Consider that the 1st unmanned mission is in 2018 and the first manned one will be in 2024. It takes about 180 days to get to Mars. So lets leave aside waiting for proper alignments and see what would happen with a set or serial launches

2018 - Launch
2018.5 - Land
2019 - review completed mission (small scale in-situ fuel/oxygen/water)
2019.5 - Launch
2020 - Land
2020.5 - review completed mission (small scale in-situ crop)
2021 - Launch
2021.5 - Land
2022 - review completed mission (integrated small scale fuel/water/oxygen/crop system)
2022.5 - Launch
2023 - Land
2023.5 - review performance of permanent fuel/water/oxygen/crop system
2024 - Launch people to Mars

So you see how wildly optimistic that is? I’m hand waving away all sorts of complexities like contingency plans for ruptured catalyst beds in the in-situ fuel generator. I’m assuming every damn thing works every damn time - even worse I’m only testing it once and then declaring success. I wouldn’t sign up.

I was part of that generation who grew up with Space as the obvious next step. After Sputnik I wanted to be an astronomer and could recite facts and figures about the planets to awestruck neighbors. Worse, I found myself in the small delirious world of science fiction, where the writers were actually more hysterical on the subject than the fans.

So of course we would go into space. Why? Well because… Space!!!

In the 60 years since Heinlein, Ley, von Braun, and a few others began a deliberate public propaganda campaign for space (which their backers refuse to admit became successful solely because of the cold war), nobody ever came up with a better answer. The MarsOne site doesn’t bother to give a better answer; it simply refers to the challenge and the people who want to dare the odds in language that has remained unchanged since the early 1950s. Unquestionably, people like that exist. You don’t hear much about them in history until Victorian times, though. Earlier explorers were captives of funders who wanted enormous returns on investment. Arctic or equatorial explorers who braved incomprehensible privations for nothing but the challenge or the honor are the equivalent of art, mere luxury goods that a wealthy society can afford to waste money upon for status displays.

Right now, a Mars settlement is an art project, a toy for wealthy dilettantes and enthusiasts, a status display for hipsters about as serious as a furry convention. As a society we have sufficient wealth to allow such extravagances. That is all that can be said for it. Until and unless someone can explain in terms of dollars and cents what opportunity we lost by not going to space, Space!!! will rightly stay a toy, no matter how much that outrages the believers.

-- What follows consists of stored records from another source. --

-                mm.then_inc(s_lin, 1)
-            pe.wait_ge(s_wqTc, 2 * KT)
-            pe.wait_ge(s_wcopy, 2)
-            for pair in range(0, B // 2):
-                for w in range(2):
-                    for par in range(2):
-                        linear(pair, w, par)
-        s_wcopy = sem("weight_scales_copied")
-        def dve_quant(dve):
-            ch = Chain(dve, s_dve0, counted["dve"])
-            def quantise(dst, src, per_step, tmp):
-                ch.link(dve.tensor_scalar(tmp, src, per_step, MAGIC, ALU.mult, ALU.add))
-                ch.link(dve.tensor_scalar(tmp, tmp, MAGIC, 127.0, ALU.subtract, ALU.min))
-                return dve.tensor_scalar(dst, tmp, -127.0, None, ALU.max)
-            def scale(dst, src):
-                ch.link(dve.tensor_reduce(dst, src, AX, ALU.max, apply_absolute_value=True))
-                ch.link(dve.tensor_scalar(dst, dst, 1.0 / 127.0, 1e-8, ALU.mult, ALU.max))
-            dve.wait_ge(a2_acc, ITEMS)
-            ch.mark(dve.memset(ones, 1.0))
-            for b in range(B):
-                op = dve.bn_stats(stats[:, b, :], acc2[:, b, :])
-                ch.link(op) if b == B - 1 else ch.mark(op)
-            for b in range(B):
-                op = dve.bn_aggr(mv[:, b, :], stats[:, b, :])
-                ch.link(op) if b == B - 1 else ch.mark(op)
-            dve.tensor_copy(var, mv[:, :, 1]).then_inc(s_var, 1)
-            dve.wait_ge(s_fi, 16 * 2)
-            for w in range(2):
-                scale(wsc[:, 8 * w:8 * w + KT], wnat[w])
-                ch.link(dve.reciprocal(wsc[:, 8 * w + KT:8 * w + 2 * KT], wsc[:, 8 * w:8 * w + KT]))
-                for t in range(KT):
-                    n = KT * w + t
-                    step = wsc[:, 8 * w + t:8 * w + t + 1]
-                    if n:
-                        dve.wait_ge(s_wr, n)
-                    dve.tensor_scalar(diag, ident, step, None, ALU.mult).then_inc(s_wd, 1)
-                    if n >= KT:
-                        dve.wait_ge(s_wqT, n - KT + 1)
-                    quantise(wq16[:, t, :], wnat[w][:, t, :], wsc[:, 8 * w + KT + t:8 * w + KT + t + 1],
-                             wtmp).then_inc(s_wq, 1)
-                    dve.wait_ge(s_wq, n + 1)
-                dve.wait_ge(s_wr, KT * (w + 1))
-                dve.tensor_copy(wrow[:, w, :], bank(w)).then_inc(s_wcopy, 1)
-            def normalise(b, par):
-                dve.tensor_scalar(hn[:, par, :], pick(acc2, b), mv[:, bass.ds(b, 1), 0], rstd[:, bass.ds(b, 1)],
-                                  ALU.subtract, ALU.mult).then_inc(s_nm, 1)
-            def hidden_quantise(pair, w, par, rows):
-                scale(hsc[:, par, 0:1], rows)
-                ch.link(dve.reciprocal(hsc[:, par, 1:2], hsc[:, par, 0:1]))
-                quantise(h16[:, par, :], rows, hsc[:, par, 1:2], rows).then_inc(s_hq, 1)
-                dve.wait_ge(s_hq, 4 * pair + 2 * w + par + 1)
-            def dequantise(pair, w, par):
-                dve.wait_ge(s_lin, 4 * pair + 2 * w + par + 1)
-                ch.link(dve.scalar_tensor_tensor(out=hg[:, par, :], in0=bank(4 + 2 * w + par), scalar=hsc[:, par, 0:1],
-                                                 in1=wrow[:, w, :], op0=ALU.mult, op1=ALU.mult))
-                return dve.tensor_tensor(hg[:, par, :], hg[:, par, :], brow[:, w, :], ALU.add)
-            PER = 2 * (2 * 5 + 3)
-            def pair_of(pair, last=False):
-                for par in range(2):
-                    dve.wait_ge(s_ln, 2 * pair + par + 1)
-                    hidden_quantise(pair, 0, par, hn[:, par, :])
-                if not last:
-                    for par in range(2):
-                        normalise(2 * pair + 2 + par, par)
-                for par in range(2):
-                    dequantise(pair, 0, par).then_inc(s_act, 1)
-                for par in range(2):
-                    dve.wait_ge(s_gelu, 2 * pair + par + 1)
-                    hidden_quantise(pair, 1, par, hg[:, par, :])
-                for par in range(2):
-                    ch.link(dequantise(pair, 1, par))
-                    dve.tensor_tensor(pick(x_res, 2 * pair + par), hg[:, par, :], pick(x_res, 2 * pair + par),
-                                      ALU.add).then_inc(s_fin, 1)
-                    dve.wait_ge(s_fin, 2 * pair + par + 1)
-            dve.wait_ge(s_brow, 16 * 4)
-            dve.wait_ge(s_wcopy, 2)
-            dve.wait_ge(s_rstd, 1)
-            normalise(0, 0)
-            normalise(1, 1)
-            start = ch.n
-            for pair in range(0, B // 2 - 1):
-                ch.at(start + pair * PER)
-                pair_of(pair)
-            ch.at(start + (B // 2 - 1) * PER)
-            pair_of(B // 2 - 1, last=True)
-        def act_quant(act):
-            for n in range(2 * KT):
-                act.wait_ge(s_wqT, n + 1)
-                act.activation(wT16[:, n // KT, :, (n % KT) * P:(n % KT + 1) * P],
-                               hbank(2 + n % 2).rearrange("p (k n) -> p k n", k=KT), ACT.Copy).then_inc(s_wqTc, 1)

In space, no one can hear you yiff.

It does seem to be a certain type of person who gets really into that sort of thing and appears to believe it makes sense. I suppose they are fantasizing about space and other planets like religious believers do in the afterlife or Marxists about communism. And if you’re going to fantasize, why not go big?
So, yeah, the main question is whether the MarsOne people are fools or knaves.
It is fun to think about, though, isn’t it? It makes for great movies and video games.

Stranger, if you’re reading this, I’m sure you’ve thought and read about what it would take to sustain life on Mars. I have a similar question I’d quite like your input on if you’d indulge me: What would a post-apocalyptic shelter need for very long term life support? - Factual Questions - Straight Dope Message Board

Appreciate the responses. Stunned by how quick i got all these answers!

It fact, it’s probably in the ballpark of what would be required to create such a colony in Antarctica, given that all transport be done by rocket.